Taipei, March. 12 (CNA) A Taiwanese scholar-led study found that small-cell lung cancer (SCLC) cells generate their own electrical activity that mimics neuronal signals and drives tumor progression, a finding with potential implications for new neurological treatment of cancer.
With an average survival time of around seven to 10 months after diagnosis, SCLC accounts for around one in 10 lung cancer cases, the leading cause of cancer-related deaths in Taiwan, said Chen Jin-shing (陳晉興), head of National Taiwan University Hospital’s (NTUH) Department of Surgery.
“If we cut off its water [nutrition] and electricity supply [neural stimulation], cancer cells should be controlled and stop growing — but SCLC is an exception,” Chen said at a press conference at the hospital on Wednesday.
He added that the criteria for deterioration in fast-growing SCLC have remained unclear for decades.
However, a study led by Leanne Li (李力恩) — a former medical student of Chen at National Taiwan University — found that some SCLC cells can “actually generate their own electrical activity,” rendering the “cutting off electricity” treatment approach ineffective, Chen said.

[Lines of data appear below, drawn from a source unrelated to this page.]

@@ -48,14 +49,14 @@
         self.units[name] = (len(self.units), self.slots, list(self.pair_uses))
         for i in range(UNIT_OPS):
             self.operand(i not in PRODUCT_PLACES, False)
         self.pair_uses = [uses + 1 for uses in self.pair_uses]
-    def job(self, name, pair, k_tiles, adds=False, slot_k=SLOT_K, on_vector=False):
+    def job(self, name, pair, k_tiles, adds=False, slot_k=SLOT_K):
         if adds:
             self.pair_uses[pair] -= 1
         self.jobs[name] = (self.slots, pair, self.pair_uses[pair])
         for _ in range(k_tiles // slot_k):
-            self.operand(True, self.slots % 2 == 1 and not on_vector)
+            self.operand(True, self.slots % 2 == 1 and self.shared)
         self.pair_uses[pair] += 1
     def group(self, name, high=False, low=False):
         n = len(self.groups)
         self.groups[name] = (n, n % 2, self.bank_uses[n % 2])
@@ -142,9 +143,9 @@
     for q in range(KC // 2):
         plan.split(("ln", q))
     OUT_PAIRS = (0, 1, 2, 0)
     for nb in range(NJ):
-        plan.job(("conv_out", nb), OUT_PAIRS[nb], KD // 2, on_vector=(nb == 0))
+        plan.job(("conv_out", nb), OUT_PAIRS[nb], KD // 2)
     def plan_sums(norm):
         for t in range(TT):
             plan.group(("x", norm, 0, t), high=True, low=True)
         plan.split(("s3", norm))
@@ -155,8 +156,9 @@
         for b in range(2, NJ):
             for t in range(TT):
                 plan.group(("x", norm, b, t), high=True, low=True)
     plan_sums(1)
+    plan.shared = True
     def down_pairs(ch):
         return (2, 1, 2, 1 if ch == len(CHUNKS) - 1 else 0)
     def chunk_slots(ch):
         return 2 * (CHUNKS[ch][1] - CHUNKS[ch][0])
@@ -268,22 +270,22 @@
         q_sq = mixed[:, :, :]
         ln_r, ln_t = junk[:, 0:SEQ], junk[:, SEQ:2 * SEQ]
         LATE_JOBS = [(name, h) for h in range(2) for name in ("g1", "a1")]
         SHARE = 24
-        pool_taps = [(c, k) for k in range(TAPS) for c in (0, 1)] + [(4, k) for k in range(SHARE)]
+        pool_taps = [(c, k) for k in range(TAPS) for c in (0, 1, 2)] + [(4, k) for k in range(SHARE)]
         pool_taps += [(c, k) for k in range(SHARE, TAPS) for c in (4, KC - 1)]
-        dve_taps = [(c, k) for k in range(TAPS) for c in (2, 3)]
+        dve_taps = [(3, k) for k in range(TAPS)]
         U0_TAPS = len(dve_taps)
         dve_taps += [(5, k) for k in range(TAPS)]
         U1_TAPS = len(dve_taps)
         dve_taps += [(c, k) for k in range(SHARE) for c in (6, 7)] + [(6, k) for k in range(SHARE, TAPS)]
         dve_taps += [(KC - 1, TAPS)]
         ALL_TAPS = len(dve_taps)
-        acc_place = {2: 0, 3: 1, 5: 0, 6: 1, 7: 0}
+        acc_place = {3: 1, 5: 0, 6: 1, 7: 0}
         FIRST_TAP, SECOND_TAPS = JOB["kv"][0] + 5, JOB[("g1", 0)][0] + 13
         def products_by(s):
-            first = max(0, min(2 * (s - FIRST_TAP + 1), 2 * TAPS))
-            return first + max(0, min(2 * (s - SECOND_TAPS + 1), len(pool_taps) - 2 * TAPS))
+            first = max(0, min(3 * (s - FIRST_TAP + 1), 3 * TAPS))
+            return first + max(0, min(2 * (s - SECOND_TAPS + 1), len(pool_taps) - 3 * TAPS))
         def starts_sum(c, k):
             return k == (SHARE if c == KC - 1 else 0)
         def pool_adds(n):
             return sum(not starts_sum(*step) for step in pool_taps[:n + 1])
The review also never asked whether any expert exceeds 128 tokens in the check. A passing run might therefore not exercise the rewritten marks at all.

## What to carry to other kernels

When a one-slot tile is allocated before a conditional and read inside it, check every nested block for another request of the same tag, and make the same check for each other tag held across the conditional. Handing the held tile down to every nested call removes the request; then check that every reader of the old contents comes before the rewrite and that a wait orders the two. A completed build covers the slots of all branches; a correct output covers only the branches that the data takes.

The study was published in the top science journal Nature last month.
Li, head of the Cancer-Neuroscience Laboratory at the Francis Crick Institute in the United Kingdom, said that electrical activity is a key characteristic of neurons, which transmit signals through electrical impulses.
“People usually don’t associate cancer with electrical activity,” she said.
However, she and her team “were very curious to know whether SCLC has electrical activity” and, if such activity exists, “whether it is a key causal factor in its highly aggressive nature,” the lead researcher said.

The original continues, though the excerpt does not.